Siyu-silvia commented 2 years ago

To add timer in log make it more straight forward:

time="2022-07-11T16:40:00-07:00" level=info msg="Start start at 2022-07-11 16:40:00.558992 -0700 PDT m=+0.005016313"
time="2022-07-11T16:40:00-07:00" level=info msg="start consuming"
time="2022-07-11T16:40:04-07:00" level=info msg="Sarama consumer up and running!..."
time="2022-07-11T16:40:04-07:00" level=info msg="Start consume at 2022-07-11 16:40:04.565406 -0700 PDT m=+4.011459949"
time="2022-07-11T16:40:04-07:00" level=info msg="handle: foo"
time="2022-07-11T16:40:04-07:00" level=info msg="handle: bar"
tuliogomesbarbosa commented 2 years ago

The same thing is happening here, several integration tests are hanging because of a slow consumer group stuck at loopCheckPartitionNumbers. I tried to configure saramaCfg.Metadata.RefreshFrequency = 30 * time.Second, no luck so far.

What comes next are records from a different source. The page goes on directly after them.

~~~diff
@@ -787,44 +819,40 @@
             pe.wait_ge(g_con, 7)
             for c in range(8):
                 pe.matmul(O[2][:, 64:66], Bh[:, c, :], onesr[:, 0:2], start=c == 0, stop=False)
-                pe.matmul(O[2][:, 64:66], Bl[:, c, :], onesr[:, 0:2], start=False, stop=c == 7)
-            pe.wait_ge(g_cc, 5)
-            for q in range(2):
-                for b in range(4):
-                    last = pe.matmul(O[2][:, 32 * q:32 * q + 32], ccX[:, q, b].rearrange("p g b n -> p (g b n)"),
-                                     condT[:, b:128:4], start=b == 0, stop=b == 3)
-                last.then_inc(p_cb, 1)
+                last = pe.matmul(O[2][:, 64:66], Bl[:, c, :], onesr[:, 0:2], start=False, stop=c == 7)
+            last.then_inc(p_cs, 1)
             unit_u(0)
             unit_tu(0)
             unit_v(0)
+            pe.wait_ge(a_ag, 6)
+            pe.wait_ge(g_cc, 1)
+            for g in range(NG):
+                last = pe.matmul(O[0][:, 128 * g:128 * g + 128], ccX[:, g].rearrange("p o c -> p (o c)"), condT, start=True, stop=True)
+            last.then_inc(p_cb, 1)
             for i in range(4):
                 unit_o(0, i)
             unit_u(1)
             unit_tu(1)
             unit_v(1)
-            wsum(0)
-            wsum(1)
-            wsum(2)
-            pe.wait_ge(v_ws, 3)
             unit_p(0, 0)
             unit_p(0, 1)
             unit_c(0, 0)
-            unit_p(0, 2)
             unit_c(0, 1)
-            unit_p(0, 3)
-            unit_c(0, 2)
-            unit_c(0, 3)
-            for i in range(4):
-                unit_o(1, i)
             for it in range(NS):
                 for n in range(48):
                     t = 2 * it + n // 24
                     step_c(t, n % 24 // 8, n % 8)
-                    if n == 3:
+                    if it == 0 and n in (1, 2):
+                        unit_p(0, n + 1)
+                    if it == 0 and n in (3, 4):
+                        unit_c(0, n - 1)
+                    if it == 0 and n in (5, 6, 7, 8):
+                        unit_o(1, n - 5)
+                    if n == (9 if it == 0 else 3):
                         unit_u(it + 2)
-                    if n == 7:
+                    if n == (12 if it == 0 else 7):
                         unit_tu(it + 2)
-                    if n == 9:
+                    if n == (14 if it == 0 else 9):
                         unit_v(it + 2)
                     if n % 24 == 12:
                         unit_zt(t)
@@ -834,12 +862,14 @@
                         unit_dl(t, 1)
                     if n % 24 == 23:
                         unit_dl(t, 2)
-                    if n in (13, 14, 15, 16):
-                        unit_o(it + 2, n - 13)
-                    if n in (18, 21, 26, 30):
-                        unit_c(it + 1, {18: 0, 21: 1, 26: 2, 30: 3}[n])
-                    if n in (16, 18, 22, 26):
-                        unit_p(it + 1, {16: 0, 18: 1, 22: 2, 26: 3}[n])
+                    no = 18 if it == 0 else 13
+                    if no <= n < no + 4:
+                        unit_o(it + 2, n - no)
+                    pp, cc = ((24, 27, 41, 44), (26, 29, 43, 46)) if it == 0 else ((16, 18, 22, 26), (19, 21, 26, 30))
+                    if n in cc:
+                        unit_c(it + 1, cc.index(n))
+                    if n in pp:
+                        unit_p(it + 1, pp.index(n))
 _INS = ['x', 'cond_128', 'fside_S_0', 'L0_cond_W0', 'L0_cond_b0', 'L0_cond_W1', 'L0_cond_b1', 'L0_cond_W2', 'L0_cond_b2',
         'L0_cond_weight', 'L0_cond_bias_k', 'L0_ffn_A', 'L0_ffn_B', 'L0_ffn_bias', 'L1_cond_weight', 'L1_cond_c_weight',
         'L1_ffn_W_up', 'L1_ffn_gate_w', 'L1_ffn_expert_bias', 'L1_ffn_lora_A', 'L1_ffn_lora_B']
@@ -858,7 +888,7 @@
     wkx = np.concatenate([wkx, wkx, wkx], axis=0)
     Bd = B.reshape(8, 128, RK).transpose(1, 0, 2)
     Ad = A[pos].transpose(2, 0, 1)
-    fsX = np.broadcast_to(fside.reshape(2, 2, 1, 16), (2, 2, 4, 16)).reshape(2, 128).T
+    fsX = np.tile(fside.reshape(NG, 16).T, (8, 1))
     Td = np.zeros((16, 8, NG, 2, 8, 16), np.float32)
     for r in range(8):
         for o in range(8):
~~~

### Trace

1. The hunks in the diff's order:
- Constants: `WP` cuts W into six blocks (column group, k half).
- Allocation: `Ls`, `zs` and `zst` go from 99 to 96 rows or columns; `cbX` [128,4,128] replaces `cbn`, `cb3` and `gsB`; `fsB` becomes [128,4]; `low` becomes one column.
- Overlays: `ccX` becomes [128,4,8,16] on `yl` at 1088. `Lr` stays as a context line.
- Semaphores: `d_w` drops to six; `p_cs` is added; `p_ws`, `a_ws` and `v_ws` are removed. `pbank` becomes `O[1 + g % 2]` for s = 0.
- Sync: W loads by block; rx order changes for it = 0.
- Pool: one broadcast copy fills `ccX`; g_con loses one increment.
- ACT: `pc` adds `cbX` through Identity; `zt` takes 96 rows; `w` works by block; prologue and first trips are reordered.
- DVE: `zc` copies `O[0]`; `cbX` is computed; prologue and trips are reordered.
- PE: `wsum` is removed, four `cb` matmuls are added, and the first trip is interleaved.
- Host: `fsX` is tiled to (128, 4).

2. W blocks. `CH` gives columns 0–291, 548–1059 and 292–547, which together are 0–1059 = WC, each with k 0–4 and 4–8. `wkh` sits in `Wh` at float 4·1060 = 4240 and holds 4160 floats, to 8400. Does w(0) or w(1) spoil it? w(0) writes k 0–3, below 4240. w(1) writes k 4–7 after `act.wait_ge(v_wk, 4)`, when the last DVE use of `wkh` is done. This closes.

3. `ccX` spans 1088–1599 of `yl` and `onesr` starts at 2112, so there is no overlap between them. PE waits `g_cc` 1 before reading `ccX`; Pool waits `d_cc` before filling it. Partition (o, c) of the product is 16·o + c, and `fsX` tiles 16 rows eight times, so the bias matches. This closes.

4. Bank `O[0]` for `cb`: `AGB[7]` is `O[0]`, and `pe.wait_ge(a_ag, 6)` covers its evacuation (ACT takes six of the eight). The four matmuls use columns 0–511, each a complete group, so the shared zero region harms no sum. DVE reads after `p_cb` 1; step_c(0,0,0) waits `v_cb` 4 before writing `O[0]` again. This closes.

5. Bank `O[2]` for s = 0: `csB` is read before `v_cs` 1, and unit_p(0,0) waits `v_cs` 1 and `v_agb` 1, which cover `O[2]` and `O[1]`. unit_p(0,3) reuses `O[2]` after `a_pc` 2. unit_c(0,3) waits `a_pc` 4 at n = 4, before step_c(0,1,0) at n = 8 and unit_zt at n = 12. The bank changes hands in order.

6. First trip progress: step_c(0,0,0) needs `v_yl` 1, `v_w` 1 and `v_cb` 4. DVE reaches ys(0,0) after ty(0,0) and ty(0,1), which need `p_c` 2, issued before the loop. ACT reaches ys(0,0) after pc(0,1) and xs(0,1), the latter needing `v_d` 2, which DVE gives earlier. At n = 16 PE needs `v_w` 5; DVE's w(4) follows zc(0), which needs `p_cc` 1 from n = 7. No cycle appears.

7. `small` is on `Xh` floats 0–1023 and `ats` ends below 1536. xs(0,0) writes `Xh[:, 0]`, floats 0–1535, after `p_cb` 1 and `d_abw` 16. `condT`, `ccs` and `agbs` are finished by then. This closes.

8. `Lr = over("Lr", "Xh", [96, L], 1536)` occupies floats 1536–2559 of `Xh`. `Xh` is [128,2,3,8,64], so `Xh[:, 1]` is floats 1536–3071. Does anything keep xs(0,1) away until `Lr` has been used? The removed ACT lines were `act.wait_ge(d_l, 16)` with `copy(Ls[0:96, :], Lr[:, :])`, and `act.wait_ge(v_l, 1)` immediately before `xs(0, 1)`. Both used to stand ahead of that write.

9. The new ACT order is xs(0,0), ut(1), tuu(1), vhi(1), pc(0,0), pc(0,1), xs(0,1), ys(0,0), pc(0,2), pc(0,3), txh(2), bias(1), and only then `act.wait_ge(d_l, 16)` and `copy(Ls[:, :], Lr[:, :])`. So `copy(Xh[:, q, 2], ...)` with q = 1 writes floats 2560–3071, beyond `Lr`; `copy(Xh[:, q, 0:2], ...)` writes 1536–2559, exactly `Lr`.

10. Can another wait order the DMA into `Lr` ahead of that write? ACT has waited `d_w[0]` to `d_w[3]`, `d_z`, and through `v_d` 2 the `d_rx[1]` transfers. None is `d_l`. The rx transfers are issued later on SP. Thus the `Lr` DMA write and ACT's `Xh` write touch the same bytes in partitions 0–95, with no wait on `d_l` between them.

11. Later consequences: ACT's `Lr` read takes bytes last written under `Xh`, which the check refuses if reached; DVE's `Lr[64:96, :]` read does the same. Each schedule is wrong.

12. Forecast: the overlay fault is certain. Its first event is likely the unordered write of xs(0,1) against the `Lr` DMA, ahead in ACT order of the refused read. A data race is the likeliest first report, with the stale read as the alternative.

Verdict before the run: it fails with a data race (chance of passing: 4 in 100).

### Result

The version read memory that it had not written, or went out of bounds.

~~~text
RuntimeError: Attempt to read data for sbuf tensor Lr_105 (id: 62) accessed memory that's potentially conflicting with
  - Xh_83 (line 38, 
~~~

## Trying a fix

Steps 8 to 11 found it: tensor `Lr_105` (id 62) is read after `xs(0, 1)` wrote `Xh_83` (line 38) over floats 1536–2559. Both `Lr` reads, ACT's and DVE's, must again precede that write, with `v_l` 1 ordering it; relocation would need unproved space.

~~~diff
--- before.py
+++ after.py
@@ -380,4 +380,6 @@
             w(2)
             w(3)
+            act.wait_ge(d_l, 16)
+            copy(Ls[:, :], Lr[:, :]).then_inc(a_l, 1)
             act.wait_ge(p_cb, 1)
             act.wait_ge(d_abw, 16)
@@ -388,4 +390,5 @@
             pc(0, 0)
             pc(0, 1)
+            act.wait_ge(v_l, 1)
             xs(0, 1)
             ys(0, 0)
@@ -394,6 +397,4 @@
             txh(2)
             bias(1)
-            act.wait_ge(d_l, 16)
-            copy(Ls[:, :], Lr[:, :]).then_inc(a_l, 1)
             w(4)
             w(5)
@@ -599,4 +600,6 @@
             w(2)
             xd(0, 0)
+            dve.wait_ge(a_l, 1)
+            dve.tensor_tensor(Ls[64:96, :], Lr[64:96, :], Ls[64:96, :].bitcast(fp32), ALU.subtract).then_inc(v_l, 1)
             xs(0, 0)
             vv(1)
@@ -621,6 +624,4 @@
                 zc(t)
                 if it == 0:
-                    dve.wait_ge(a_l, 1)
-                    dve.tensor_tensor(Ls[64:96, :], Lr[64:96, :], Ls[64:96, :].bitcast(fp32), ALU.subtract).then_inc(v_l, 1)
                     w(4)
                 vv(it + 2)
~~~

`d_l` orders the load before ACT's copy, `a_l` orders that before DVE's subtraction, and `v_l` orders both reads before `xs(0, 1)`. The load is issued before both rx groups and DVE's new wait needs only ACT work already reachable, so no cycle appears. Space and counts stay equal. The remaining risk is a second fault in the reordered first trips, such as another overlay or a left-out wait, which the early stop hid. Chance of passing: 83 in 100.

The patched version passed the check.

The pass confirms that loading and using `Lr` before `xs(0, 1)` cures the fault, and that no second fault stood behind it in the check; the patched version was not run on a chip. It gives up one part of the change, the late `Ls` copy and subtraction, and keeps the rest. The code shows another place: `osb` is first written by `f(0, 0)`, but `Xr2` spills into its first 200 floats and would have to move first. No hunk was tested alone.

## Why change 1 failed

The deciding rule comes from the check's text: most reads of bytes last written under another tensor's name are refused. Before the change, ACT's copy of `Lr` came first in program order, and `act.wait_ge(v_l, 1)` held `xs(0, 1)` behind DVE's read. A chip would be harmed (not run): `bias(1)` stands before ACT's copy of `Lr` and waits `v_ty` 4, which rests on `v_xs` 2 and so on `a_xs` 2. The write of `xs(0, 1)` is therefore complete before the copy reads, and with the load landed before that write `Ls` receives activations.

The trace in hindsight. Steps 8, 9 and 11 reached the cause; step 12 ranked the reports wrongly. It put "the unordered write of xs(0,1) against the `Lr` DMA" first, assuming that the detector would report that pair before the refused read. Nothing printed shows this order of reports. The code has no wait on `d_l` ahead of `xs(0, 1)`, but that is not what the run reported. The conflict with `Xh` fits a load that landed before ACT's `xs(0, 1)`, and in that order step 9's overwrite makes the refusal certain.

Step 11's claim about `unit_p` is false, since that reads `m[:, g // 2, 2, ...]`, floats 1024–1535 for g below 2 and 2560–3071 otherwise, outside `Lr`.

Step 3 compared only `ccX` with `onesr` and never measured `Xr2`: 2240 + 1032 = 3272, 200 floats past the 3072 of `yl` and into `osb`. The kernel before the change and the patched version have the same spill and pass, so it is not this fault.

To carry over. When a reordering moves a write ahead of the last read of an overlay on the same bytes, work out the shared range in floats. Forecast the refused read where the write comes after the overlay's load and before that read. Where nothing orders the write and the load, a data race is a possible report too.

It just gets stuck so far indefinitely. If I insert a sleep of ~ 5 seconds, it passes.

Let me know if you need more data.

github-actions[bot] commented 1 year ago

Thank you for taking the time to raise this issue. However, it has not had any activity on it in the past 90 days and will be closed in 30 days if no updates occur. Please check if the main branch has already resolved the issue since it was raised. If you believe the issue is still valid and you would like input from the maintainers then please comment to ask for it to be reviewed.

dnwe commented 1 year ago

@tuliogomesbarbosa @Siyu-silvia are you still seeing this behaviour with modern Sarama versions? There were a bunch of fixes and improvements in this area of code over time.

github-actions[bot] commented 10 months ago

Thank you for taking the time to raise this issue. However, it has not had any activity on it in the past 90 days and will be closed in 30 days if no updates occur. Please check if the main branch has already resolved the issue since it was raised. If you believe the issue is still valid and you would like input from the maintainers then please comment to ask for it to be reviewed.

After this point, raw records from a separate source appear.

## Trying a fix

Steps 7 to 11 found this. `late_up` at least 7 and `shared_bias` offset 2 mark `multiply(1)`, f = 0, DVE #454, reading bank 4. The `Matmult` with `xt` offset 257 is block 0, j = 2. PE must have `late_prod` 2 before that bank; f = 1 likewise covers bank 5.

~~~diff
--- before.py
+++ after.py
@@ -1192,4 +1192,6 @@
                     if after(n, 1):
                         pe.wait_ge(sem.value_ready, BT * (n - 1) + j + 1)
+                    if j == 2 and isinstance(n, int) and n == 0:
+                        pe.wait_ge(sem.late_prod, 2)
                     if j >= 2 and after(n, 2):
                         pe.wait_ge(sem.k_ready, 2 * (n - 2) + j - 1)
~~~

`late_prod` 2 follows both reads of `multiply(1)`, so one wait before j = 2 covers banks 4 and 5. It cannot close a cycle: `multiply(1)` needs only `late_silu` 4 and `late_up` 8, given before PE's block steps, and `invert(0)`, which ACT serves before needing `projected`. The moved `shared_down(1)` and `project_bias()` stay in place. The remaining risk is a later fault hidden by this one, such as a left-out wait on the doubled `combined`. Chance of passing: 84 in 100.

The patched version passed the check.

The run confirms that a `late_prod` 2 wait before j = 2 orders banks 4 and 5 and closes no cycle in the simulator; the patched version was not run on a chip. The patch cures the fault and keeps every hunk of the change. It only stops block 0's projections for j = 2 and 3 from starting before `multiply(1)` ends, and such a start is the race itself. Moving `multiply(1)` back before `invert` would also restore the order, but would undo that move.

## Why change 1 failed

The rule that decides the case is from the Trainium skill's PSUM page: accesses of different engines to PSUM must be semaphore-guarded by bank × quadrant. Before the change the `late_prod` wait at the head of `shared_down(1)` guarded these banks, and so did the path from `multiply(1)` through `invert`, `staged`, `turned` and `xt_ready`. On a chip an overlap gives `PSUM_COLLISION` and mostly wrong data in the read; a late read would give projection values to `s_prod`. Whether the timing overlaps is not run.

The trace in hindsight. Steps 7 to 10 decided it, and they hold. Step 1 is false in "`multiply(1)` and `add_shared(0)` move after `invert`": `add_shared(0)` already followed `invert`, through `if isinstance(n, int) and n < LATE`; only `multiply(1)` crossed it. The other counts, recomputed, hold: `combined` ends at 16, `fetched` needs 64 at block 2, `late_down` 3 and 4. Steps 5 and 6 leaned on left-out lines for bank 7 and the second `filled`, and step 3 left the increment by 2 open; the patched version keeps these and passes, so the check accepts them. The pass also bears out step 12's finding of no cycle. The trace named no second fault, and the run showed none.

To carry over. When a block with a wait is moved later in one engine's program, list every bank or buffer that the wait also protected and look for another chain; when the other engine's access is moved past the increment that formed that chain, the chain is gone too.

yaron2 commented 9 months ago

@dnwe it looks like this is still happening: https://github.com/dapr/components-contrib/issues/3263

olitomlinson commented 9 months ago

@dnwe this is causing significant problems for us who use Dapr for Kafka PubSub

olitomlinson commented 9 months ago

@dnwe is this something that you are able to triage again?

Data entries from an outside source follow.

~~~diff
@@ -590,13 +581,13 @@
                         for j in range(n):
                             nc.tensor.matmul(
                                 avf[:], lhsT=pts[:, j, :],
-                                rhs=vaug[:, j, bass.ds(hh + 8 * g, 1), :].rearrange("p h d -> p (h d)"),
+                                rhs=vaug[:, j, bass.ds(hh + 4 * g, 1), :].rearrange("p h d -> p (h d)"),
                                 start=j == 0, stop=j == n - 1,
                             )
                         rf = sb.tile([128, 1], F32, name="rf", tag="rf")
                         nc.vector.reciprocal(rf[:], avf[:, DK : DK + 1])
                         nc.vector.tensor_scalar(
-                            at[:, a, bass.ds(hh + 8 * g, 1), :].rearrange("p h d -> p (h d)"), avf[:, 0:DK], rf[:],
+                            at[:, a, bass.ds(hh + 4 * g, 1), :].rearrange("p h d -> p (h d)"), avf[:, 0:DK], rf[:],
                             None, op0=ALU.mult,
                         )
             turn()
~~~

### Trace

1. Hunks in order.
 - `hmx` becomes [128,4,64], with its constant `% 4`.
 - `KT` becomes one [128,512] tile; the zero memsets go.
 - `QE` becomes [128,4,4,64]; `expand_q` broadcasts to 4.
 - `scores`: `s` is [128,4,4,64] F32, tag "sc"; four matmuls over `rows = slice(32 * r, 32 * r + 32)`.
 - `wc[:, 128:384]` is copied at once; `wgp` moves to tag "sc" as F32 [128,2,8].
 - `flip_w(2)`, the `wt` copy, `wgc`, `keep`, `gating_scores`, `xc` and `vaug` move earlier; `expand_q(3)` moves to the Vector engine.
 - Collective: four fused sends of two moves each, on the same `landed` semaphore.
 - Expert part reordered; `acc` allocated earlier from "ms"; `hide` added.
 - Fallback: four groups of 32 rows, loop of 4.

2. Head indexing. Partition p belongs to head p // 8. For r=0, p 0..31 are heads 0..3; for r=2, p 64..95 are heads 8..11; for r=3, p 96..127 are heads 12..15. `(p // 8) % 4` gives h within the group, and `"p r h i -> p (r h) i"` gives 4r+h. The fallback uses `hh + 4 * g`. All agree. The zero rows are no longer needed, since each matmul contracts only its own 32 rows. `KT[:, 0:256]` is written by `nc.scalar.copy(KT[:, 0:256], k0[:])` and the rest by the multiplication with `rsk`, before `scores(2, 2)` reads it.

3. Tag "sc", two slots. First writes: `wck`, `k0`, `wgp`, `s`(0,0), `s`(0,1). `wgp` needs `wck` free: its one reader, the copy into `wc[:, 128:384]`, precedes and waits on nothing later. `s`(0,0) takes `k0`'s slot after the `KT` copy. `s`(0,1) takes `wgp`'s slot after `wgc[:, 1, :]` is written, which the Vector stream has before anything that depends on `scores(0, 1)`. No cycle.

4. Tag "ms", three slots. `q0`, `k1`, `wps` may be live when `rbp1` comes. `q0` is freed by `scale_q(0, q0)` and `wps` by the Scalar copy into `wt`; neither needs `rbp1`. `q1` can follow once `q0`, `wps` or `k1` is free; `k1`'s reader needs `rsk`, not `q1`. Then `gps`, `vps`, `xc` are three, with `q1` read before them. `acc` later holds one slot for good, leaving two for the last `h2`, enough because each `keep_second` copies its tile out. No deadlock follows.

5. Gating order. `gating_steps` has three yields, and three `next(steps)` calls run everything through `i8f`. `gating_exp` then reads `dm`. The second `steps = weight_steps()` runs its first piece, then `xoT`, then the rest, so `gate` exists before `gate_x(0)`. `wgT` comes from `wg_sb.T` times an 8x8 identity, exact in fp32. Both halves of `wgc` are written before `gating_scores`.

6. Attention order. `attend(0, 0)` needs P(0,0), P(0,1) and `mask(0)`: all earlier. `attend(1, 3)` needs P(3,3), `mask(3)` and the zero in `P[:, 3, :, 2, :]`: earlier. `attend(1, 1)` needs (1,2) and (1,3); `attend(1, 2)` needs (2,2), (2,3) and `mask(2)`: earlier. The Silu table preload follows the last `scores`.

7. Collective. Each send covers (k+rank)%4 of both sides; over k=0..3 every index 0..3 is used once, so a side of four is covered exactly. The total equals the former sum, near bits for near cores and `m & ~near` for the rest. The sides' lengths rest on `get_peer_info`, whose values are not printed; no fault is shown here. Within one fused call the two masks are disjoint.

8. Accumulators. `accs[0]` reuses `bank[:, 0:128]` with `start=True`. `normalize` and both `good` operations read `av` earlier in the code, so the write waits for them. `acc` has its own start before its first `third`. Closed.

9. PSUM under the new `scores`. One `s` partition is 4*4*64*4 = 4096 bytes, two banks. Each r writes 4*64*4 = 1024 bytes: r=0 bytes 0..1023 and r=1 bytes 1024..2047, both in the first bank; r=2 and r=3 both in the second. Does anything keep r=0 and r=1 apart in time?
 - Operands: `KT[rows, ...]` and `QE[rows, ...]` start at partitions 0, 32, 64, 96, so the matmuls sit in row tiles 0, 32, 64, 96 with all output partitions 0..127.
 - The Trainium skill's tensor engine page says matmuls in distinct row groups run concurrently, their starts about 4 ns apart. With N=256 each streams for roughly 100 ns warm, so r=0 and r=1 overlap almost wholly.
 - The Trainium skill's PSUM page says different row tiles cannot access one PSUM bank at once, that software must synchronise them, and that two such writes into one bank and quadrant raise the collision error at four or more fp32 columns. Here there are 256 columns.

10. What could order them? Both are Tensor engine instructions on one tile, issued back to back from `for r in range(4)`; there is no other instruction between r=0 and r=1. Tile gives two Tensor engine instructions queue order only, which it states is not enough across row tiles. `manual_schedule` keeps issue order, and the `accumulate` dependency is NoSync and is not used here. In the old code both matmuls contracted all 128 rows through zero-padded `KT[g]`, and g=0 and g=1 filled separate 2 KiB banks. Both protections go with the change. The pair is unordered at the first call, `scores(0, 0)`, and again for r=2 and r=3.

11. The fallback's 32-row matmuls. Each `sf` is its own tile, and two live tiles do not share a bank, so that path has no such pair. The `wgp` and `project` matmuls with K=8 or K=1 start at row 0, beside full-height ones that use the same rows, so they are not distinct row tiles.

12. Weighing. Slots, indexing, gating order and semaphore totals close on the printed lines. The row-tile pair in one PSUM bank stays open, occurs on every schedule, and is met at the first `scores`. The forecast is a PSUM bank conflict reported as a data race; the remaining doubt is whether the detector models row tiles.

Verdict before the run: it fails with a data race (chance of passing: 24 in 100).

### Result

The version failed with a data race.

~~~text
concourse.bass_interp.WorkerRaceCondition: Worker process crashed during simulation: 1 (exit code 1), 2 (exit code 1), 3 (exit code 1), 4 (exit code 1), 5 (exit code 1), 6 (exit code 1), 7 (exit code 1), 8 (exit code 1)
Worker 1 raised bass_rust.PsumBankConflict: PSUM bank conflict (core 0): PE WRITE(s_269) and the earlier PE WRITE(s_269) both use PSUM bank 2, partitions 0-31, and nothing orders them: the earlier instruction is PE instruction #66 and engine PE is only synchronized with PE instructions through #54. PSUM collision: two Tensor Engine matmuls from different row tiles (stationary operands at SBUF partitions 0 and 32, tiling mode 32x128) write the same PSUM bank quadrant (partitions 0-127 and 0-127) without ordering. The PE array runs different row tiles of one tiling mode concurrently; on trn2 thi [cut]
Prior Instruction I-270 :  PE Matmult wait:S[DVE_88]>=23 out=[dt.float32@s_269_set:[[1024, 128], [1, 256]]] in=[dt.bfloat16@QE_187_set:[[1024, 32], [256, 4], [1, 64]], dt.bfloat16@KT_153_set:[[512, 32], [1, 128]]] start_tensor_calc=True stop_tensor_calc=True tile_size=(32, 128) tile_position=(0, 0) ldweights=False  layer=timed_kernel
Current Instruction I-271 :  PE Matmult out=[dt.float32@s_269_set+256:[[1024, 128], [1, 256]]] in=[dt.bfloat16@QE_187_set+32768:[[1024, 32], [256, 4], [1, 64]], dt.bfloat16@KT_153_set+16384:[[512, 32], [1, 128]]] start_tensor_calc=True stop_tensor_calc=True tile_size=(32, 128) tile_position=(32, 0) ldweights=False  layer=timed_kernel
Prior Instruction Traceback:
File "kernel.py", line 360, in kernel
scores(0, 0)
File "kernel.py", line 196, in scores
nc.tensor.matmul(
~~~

github-actions[bot] commented 5 months ago

Thank you for taking the time to raise this issue. However, it has not had any activity on it in the past 90 days and will be closed in 30 days if no updates occur. Please check if the main branch has already resolved the issue since it was raised. If you believe the issue is still valid and you would like input from the maintainers then please comment to ask for it to be reviewed.

ParrySMS commented 5 months ago

@tuliogomesbarbosa @Siyu-silvia are you still seeing this behaviour with modern Sarama versions? There were a bunch of fixes and improvements in this area of code over time.

Hi, Could you please help to show the pull request links?